PROVIDENCE, R.I. — Tinkering with one of the most established technologies in research laboratories, a graduate student at Brown University says he has devised a better Petri dish.
Traditional Petri dishes, having provided a cozy home to microorganisms for more than 130 years, are a staple of any lab.
But doctoral student Anthony Napolitano, 30, was not satisfied.
Before enrolling in 2003, Napolitano worked at Ortec International in New York, producing artificial skin. Although the flat Petri dish promotes rapid cell growth, he found it doesn’t create an environment that resembles conditions in the body and can produce cells that look and behave like actual human cells.
In the round plastic trays, Napolitano said, cells settle into a flat layer, where they stick to the bottom of the Petri dish, instead of to each other.
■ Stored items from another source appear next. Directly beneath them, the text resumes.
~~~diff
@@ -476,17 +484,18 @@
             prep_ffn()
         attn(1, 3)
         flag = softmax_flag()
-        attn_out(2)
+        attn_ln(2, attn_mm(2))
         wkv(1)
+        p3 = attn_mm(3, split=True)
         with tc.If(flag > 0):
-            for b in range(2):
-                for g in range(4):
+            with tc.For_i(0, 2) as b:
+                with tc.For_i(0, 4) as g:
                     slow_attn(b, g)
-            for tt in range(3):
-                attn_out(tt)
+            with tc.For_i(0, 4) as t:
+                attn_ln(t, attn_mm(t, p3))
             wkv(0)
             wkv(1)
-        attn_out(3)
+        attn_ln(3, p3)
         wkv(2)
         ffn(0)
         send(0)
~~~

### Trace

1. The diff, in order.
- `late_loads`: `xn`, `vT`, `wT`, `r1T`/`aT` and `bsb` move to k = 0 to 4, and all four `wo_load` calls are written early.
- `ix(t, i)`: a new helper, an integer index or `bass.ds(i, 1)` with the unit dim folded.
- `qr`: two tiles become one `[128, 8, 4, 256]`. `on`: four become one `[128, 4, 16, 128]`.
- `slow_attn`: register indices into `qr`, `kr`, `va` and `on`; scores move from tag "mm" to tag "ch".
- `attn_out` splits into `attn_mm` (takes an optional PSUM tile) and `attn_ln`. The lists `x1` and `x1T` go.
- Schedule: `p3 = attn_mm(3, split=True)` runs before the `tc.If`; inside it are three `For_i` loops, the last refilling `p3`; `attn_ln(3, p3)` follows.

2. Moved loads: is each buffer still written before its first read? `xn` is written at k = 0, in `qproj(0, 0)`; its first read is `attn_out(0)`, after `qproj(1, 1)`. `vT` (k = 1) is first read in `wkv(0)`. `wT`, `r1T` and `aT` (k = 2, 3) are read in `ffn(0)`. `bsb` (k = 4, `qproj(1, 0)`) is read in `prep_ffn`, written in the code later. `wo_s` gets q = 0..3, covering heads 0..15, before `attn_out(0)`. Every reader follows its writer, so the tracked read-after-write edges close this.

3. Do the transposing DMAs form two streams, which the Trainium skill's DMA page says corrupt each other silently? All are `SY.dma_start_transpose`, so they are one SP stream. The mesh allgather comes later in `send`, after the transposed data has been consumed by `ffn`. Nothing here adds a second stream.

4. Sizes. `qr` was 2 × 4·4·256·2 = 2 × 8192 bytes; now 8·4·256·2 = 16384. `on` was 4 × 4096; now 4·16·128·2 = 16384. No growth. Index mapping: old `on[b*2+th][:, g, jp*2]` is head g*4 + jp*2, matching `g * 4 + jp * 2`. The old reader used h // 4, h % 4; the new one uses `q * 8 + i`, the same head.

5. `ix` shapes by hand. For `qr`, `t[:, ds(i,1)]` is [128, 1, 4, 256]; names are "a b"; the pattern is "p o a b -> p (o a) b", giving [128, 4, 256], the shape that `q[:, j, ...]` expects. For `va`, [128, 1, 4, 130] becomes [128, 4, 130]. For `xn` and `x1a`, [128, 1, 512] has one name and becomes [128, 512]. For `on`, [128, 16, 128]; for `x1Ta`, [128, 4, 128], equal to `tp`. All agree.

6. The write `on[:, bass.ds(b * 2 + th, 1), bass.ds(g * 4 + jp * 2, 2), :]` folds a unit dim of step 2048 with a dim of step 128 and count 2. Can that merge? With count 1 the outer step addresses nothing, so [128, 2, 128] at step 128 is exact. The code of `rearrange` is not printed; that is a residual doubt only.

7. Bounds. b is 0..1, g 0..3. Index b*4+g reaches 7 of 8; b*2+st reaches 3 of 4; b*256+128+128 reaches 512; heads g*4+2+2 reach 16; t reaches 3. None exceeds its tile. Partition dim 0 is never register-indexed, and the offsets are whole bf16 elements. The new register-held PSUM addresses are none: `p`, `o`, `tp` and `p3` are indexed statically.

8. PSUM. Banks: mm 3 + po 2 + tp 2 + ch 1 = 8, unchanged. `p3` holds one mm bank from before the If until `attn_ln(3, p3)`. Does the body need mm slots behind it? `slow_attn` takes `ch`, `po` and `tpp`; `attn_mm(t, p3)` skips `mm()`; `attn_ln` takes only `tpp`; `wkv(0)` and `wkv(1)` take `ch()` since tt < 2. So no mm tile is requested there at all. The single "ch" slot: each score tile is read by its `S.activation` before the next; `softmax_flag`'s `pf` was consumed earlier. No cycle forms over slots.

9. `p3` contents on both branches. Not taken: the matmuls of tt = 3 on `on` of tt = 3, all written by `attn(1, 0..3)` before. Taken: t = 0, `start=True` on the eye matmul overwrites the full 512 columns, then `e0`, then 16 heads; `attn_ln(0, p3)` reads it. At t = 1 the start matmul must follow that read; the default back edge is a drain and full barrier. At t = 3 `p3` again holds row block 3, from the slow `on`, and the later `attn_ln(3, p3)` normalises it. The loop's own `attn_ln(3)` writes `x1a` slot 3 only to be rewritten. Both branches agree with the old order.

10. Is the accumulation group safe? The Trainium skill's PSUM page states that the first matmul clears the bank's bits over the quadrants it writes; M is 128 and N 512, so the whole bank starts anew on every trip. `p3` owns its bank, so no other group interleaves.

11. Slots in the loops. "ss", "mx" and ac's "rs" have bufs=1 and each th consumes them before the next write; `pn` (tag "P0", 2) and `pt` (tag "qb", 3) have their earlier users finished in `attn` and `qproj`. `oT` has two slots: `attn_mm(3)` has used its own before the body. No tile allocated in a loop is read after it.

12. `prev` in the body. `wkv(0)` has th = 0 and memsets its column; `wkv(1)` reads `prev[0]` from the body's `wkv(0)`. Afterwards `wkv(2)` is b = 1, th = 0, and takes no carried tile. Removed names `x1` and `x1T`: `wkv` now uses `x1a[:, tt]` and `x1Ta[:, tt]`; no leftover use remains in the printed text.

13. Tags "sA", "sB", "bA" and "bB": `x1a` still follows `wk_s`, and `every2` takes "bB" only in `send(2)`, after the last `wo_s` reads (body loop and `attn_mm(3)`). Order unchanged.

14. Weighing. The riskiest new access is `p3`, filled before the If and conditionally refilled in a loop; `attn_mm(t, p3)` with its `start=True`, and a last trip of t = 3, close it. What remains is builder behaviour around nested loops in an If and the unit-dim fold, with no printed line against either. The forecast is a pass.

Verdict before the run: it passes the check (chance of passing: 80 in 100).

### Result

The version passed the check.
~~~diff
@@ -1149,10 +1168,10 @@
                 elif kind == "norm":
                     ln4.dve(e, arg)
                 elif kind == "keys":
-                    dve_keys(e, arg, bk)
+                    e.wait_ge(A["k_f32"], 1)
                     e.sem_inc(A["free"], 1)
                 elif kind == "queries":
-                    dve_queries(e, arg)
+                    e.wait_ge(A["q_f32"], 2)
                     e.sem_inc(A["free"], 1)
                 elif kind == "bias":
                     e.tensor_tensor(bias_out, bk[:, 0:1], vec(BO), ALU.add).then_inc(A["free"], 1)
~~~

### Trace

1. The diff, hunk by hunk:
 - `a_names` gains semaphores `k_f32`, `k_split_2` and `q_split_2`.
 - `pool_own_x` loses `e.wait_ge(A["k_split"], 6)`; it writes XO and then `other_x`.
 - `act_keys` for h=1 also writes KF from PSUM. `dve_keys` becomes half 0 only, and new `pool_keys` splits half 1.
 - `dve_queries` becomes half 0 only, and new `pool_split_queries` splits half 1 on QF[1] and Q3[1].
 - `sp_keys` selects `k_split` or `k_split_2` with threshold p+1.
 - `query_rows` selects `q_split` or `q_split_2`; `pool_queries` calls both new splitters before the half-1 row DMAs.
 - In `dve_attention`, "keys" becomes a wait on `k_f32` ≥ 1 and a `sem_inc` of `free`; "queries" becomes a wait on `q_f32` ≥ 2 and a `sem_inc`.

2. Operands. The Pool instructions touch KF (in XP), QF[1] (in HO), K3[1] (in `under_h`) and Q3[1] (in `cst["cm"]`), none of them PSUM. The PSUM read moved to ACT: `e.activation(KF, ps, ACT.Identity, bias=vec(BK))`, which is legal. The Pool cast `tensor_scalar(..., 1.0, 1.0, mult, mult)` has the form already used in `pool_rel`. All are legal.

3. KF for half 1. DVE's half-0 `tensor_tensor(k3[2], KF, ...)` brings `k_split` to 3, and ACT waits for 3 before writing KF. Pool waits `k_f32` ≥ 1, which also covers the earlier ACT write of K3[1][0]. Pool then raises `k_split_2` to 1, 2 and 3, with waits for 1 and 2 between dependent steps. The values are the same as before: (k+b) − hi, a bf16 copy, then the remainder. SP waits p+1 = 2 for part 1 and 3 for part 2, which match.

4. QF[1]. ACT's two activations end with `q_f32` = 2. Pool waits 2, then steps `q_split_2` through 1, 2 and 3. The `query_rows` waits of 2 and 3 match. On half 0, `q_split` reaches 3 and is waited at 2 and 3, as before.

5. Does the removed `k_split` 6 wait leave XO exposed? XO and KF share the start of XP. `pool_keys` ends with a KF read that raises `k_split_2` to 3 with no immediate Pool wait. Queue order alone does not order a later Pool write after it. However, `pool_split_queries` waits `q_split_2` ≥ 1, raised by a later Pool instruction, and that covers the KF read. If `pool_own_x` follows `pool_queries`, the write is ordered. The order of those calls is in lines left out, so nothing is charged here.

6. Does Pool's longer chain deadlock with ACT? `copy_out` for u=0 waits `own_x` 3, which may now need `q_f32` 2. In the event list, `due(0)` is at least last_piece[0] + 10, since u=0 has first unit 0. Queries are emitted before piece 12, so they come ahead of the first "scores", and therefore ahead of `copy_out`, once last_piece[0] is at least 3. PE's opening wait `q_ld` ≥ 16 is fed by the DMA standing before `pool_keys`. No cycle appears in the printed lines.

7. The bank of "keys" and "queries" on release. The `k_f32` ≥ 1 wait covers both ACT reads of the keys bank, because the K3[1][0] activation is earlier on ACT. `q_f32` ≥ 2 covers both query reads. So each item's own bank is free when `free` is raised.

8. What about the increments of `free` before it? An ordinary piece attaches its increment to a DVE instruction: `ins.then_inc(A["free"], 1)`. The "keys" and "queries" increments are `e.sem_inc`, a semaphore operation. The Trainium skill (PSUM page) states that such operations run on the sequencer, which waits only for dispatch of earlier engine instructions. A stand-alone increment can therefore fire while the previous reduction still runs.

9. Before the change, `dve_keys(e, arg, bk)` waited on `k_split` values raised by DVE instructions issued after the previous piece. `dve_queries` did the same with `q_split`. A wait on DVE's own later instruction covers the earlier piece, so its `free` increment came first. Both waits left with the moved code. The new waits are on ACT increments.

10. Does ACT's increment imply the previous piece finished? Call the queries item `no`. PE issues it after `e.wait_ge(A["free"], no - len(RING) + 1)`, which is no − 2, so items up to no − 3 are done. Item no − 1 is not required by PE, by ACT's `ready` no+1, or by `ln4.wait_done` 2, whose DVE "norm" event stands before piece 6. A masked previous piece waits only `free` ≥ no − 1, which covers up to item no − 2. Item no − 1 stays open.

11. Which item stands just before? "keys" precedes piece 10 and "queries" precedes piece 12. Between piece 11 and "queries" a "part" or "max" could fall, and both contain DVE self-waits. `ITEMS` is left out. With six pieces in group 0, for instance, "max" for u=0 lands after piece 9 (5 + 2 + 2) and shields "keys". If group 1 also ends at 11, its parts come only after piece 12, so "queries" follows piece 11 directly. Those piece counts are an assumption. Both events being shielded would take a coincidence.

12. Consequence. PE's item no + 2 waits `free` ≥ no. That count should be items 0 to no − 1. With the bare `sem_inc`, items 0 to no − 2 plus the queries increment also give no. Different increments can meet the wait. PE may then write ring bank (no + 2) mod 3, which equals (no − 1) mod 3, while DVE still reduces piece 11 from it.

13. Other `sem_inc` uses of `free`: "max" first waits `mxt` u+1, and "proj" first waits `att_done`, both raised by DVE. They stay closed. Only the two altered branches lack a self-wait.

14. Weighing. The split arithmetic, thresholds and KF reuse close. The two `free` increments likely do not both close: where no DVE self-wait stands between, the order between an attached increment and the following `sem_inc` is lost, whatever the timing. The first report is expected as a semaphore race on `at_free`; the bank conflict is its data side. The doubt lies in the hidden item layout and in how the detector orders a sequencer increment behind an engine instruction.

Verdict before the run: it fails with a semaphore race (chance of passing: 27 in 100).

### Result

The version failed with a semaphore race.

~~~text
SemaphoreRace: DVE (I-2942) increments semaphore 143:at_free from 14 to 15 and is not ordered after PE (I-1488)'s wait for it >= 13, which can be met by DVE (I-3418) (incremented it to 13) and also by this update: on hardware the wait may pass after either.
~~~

“The cells on the Petri dish don’t always act the way they do in a body,” he said.
At Brown, Napolitano set out to improve that design in the hopes of growing more realistic cells. The result is a nonadhesive, three-dimensional Petri dish that Brown hopes to patent and market worldwide.
Instead of an open campground for microorganisms, it is more like a college dormitory, with cells clustering in 800 separate wells at the bottom of the tray. Instead of forming a flat layer, the nearly 1,000 cells that settle into each microenvironment interact and self-assemble into three-dimensional micro-tissues.
Studies have shown that the shape, function and growth patterns of cells cultured in traditional Petri dishes differ from cells grown in a 3-D environment, said Napolitano’s adviser, Jeffrey Morgan.
If successful, Napolitano said, the new Petri dish could reduce reliance on animal studies.
It could also save pharmaceutical companies billions, he said, by improving the accuracy of lab testing. Using current Petri dishes, Napolitano said, many experimental drugs appear to function in the lab, only to fail during costly studies with animals or humans.